Records for the task:
====

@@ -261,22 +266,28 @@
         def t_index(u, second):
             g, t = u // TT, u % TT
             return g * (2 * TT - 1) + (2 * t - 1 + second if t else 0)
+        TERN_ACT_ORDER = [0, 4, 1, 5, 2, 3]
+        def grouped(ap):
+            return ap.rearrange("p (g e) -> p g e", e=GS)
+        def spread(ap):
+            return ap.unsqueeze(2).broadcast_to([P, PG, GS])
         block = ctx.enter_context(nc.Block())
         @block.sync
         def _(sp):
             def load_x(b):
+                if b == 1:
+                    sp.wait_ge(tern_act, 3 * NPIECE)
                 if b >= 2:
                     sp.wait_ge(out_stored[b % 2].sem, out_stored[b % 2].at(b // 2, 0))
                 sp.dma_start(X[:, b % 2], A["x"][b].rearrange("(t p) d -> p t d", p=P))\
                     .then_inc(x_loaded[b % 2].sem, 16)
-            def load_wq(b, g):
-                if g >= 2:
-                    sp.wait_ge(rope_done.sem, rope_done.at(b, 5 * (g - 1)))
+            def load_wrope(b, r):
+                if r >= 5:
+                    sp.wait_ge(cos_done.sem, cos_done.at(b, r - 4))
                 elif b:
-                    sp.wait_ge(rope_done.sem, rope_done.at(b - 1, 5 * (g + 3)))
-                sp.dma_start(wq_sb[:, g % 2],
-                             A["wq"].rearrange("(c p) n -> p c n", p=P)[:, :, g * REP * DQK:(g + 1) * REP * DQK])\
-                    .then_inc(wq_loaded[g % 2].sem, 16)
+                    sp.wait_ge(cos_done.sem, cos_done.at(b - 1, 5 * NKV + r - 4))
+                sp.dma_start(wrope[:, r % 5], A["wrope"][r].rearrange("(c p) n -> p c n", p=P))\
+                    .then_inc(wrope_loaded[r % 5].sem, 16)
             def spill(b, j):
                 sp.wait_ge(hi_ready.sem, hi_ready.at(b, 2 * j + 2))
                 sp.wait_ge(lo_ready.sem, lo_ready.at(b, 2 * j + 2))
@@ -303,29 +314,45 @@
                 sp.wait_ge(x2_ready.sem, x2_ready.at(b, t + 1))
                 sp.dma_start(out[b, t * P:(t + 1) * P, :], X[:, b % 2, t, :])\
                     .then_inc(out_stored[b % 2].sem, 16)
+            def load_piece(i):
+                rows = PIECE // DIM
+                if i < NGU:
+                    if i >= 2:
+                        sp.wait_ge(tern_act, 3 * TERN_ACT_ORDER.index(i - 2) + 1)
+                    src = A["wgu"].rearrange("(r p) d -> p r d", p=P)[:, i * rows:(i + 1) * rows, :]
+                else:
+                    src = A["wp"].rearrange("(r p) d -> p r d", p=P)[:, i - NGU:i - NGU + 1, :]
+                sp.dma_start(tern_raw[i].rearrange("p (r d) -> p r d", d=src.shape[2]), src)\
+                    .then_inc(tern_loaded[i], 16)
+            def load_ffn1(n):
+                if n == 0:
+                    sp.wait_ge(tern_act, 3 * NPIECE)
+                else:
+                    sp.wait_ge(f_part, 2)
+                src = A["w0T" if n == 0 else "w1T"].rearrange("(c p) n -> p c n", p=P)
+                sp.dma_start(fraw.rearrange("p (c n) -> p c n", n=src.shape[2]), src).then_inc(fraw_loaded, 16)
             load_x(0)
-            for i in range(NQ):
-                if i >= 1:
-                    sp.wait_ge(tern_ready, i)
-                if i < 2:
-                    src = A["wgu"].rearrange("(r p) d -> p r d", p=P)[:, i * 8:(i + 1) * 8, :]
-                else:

====

Work instruction: Please copy out every line shown above, exactly.

Written reply:
@@ -261,22 +266,28 @@
         def t_index(u, second):
             g, t = u // TT, u % TT
             return g * (2 * TT - 1) + (2 * t - 1 + second if t else 0)
+        TERN_ACT_ORDER = [0, 4, 1, 5, 2, 3]
+        def grouped(ap):
+            return ap.rearrange("p (g e) -> p g e", e=GS)
+        def spread(ap):
+            return ap.unsqueeze(2).broadcast_to([P, PG, GS])
         block = ctx.enter_context(nc.Block())
         @block.sync
         def _(sp):
             def load_x(b):
+                if b == 1:
+                    sp.wait_ge(tern_act, 3 * NPIECE)
                 if b >= 2:
                     sp.wait_ge(out_stored[b % 2].sem, out_stored[b % 2].at(b // 2, 0))
                 sp.dma_start(X[:, b % 2], A["x"][b].rearrange("(t p) d -> p t d", p=P))\
                     .then_inc(x_loaded[b % 2].sem, 16)
-            def load_wq(b, g):
-                if g >= 2:
-                    sp.wait_ge(rope_done.sem, rope_done.at(b, 5 * (g - 1)))
+            def load_wrope(b, r):
+                if r >= 5:
+                    sp.wait_ge(cos_done.sem, cos_done.at(b, r - 4))
                 elif b:
-                    sp.wait_ge(rope_done.sem, rope_done.at(b - 1, 5 * (g + 3)))
-                sp.dma_start(wq_sb[:, g % 2],
-                             A["wq"].rearrange("(c p) n -> p c n", p=P)[:, :, g * REP * DQK:(g + 1) * REP * DQK])\
-                    .then_inc(wq_loaded[g % 2].sem, 16)
+                    sp.wait_ge(cos_done.sem, cos_done.at(b - 1, 5 * NKV + r - 4))
+                sp.dma_start(wrope[:, r % 5], A["wrope"][r].rearrange("(c p) n -> p c n", p=P))\
+                    .then_inc(wrope_loaded[r % 5].sem, 16)
             def spill(b, j):
                 sp.wait_ge(hi_ready.sem, hi_ready.at(b, 2 * j + 2))
                 sp.wait_ge(lo_ready.sem, lo_ready.at(b, 2 * j + 2))
@@ -303,29 +314,45 @@
                 sp.wait_ge(x2_ready.sem, x2_ready.at(b, t + 1))
                 sp.dma_start(out[b, t * P:(t + 1) * P, :], X[:, b % 2, t, :])\
                     .then_inc(out_stored[b % 2].sem, 16)
+            def load_piece(i):
+                rows = PIECE // DIM
+                if i < NGU:
+                    if i >= 2:
+                        sp.wait_ge(tern_act, 3 * TERN_ACT_ORDER.index(i - 2) + 1)
+                    src = A["wgu"].rearrange("(r p) d -> p r d", p=P)[:, i * rows:(i + 1) * rows, :]
+                else:
+                    src = A["wp"].rearrange("(r p) d -> p r d", p=P)[:, i - NGU:i - NGU + 1, :]
+                sp.dma_start(tern_raw[i].rearrange("p (r d) -> p r d", d=src.shape[2]), src)\
+                    .then_inc(tern_loaded[i], 16)
+            def load_ffn1(n):
+                if n == 0:
+                    sp.wait_ge(tern_act, 3 * NPIECE)
+                else:
+                    sp.wait_ge(f_part, 2)
+                src = A["w0T" if n == 0 else "w1T"].rearrange("(c p) n -> p c n", p=P)
+                sp.dma_start(fraw.rearrange("p (c n) -> p c n", n=src.shape[2]), src).then_inc(fraw_loaded, 16)
             load_x(0)
-            for i in range(NQ):
-                if i >= 1:
-                    sp.wait_ge(tern_ready, i)
-                if i < 2:
-                    src = A["wgu"].rearrange("(r p) d -> p r d", p=P)[:, i * 8:(i + 1) * 8, :]
-                else:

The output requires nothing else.